-- EXERCISE INSTRUCTIONS --
Copy word for word each line from the one that has "kernel_name = 'mk_flamingo_gated_d1_seqx_r8_16f9f3'" to the last line of the records, with no other lines.
── EXERCISE INPUT
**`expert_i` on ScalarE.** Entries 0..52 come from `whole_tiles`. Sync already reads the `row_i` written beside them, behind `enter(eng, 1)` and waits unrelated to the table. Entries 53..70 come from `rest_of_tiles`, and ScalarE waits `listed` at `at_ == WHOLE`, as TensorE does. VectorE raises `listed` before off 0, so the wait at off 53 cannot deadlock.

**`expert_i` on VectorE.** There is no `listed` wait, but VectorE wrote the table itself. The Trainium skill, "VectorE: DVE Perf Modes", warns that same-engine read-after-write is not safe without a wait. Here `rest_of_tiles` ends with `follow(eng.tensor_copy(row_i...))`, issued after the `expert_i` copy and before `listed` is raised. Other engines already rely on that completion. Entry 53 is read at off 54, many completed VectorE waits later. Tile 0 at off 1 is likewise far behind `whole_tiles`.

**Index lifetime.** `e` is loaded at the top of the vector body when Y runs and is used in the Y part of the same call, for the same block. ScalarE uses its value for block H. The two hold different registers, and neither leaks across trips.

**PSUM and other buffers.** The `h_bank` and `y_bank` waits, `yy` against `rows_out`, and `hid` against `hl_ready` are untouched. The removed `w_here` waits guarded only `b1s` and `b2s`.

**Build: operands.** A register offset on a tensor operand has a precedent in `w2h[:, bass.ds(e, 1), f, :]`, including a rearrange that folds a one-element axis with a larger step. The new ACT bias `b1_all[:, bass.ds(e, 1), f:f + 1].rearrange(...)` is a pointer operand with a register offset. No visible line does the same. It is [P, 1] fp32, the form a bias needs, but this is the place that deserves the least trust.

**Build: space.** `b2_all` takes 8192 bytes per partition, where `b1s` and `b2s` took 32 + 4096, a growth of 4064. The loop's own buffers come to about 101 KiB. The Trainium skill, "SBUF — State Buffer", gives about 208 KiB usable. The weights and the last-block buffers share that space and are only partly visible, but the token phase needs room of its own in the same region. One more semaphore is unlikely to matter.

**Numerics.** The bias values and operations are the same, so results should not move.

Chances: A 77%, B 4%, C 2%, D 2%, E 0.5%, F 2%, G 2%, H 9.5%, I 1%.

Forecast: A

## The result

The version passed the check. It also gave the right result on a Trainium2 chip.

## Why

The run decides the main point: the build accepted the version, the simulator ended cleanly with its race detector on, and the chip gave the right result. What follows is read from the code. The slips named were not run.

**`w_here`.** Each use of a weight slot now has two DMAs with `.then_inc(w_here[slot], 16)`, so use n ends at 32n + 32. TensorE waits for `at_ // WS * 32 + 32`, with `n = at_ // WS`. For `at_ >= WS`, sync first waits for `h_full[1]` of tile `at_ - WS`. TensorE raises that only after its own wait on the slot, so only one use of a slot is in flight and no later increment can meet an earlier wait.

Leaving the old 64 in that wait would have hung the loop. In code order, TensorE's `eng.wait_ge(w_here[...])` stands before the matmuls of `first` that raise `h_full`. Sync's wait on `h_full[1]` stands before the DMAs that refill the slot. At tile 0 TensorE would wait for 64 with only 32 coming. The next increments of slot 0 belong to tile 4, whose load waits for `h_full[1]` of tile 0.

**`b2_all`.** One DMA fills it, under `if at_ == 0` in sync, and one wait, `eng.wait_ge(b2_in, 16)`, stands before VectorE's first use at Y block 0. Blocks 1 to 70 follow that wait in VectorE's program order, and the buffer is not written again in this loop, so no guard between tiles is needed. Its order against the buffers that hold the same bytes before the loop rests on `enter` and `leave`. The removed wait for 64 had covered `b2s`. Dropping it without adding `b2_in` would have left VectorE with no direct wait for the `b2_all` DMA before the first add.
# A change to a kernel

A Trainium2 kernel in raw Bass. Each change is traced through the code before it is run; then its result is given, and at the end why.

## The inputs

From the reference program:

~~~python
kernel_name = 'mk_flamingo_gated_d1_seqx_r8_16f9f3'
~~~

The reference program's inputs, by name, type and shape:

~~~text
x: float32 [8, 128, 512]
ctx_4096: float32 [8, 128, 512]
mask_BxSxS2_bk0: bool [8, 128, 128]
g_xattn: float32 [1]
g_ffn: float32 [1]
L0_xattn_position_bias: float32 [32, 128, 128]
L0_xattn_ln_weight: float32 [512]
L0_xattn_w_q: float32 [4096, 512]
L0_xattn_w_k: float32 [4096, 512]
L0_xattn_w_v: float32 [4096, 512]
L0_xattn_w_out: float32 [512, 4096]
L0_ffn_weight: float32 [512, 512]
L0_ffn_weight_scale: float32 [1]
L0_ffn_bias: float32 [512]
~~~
────
-- RESPONSE BELOW --
kernel_name = 'mk_flamingo_gated_d1_seqx_r8_16f9f3'
~~~

The reference program's inputs, by name, type and shape:

~~~text
x: float32 [8, 128, 512]
ctx_4096: float32 [8, 128, 512]
mask_BxSxS2_bk0: bool [8, 128, 128]
g_xattn: float32 [1]
g_ffn: float32 [1]
L0_xattn_position_bias: float32 [32, 128, 128]
L0_xattn_ln_weight: float32 [512]
L0_xattn_w_q: float32 [4096, 512]
L0_xattn_w_k: float32 [4096, 512]
L0_xattn_w_v: float32 [4096, 512]
L0_xattn_w_out: float32 [512, 4096]
L0_ffn_weight: float32 [512, 512]
L0_ffn_weight_scale: float32 [1]
L0_ffn_bias: float32 [512]
~~~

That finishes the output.